» EXERCISE DIRECTIONS:
Could you return every line of the records below that contains the word "have"?

Stored entries:

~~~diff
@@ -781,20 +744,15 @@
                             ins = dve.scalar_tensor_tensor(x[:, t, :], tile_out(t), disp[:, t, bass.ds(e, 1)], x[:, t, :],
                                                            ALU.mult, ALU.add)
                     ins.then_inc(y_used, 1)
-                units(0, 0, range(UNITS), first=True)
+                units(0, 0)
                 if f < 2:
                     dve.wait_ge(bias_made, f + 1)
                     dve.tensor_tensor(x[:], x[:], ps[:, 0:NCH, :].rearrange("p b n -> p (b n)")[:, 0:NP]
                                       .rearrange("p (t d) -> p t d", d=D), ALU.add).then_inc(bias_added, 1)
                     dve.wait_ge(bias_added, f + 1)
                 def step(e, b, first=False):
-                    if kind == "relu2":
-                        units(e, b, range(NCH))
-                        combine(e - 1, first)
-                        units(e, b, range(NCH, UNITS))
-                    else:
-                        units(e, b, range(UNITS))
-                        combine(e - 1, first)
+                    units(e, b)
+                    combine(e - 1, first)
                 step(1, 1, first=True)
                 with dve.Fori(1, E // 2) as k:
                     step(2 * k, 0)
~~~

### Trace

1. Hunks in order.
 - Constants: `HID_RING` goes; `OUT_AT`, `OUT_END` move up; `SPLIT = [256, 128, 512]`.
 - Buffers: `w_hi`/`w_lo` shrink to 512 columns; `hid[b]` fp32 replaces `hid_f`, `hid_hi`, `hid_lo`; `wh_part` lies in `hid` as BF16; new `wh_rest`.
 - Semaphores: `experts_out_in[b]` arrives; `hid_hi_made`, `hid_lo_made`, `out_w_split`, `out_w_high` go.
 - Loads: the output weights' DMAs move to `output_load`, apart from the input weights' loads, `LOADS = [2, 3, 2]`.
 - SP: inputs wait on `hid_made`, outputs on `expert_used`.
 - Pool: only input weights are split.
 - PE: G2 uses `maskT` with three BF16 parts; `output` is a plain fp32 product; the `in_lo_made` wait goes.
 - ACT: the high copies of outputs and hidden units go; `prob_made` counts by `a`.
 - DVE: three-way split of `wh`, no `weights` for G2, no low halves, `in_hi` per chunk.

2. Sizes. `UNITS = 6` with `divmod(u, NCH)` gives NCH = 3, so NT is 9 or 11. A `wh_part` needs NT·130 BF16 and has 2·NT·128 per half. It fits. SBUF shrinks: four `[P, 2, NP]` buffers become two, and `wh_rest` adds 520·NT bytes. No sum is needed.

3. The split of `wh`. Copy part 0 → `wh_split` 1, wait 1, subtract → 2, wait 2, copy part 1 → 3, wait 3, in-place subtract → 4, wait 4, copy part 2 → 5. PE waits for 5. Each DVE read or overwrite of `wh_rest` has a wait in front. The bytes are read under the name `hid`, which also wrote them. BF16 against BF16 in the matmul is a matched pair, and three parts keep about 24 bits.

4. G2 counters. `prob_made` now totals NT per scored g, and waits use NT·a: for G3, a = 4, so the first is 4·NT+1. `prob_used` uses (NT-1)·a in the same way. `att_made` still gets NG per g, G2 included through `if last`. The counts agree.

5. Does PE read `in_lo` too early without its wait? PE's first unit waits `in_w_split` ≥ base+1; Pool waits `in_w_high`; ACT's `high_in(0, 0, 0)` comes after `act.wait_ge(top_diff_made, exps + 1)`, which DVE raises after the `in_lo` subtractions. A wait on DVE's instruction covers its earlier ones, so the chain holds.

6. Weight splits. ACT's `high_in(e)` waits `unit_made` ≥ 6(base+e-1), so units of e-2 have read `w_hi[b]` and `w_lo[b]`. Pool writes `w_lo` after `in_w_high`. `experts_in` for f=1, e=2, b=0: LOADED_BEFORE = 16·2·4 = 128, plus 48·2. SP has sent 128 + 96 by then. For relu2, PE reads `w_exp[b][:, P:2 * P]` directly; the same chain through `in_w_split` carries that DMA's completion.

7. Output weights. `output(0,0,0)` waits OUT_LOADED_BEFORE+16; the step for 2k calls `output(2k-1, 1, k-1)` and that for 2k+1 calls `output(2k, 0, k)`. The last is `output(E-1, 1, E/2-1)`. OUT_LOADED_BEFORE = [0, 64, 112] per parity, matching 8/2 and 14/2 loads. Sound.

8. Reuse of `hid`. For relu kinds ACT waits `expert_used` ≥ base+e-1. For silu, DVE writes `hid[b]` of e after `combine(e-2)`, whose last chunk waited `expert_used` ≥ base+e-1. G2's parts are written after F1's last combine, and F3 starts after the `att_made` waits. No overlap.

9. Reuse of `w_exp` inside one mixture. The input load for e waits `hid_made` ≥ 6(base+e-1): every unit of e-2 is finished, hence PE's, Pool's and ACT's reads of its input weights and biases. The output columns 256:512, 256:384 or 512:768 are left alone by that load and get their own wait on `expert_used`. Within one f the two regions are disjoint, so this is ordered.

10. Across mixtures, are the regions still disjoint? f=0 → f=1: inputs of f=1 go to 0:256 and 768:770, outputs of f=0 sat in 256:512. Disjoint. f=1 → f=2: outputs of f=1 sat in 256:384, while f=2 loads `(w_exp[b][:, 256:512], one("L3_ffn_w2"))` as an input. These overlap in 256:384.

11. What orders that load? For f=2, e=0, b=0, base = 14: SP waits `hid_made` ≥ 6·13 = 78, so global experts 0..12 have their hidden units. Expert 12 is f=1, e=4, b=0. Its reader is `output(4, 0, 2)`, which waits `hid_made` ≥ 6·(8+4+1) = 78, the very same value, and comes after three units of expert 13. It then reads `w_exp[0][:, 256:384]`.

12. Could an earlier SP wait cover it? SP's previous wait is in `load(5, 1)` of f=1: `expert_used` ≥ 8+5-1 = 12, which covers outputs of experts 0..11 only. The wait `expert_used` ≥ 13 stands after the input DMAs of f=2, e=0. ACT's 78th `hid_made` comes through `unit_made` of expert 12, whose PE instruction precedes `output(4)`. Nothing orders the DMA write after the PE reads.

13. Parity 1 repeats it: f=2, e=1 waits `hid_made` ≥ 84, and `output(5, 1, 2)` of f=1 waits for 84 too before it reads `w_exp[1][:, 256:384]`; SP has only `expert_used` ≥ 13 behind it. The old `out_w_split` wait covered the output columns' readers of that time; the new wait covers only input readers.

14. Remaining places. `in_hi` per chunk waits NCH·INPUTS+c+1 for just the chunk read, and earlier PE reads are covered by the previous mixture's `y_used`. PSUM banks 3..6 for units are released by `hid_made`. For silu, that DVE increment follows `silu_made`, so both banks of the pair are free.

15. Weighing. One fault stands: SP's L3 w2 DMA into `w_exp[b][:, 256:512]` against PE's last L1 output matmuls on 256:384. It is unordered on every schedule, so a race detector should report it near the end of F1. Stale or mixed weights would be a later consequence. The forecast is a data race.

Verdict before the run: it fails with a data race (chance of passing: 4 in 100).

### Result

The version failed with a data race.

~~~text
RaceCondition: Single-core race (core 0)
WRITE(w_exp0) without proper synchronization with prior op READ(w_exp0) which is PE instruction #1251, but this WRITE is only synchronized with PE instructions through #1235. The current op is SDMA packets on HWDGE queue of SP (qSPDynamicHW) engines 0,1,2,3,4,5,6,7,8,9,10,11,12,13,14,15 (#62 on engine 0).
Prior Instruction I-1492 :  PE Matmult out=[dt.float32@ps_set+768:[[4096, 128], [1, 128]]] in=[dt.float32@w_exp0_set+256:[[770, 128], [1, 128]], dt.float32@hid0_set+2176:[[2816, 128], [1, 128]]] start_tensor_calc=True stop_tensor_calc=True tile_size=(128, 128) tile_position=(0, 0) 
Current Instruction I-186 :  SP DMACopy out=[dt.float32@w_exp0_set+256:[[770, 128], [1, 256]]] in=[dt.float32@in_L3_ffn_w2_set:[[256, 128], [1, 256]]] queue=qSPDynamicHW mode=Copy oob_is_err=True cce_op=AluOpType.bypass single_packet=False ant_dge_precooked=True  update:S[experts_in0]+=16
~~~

» EXPECTED ANSWER:
6. Weight splits. ACT's `high_in(e)` waits `unit_made` ≥ 6(base+e-1), so units of e-2 have read `w_hi[b]` and `w_lo[b]`. Pool writes `w_lo` after `in_w_high`. `experts_in` for f=1, e=2, b=0: LOADED_BEFORE = 16·2·4 = 128, plus 48·2. SP has sent 128 + 96 by then. For relu2, PE reads `w_exp[b][:, P:2 * P]` directly; the same chain through `in_w_split` carries that DMA's completion.
11. What orders that load? For f=2, e=0, b=0, base = 14: SP waits `hid_made` ≥ 6·13 = 78, so global experts 0..12 have their hidden units. Expert 12 is f=1, e=4, b=0. Its reader is `output(4, 0, 2)`, which waits `hid_made` ≥ 6·(8+4+1) = 78, the very same value, and comes after three units of expert 13. It then reads `w_exp[0][:, 256:384]`.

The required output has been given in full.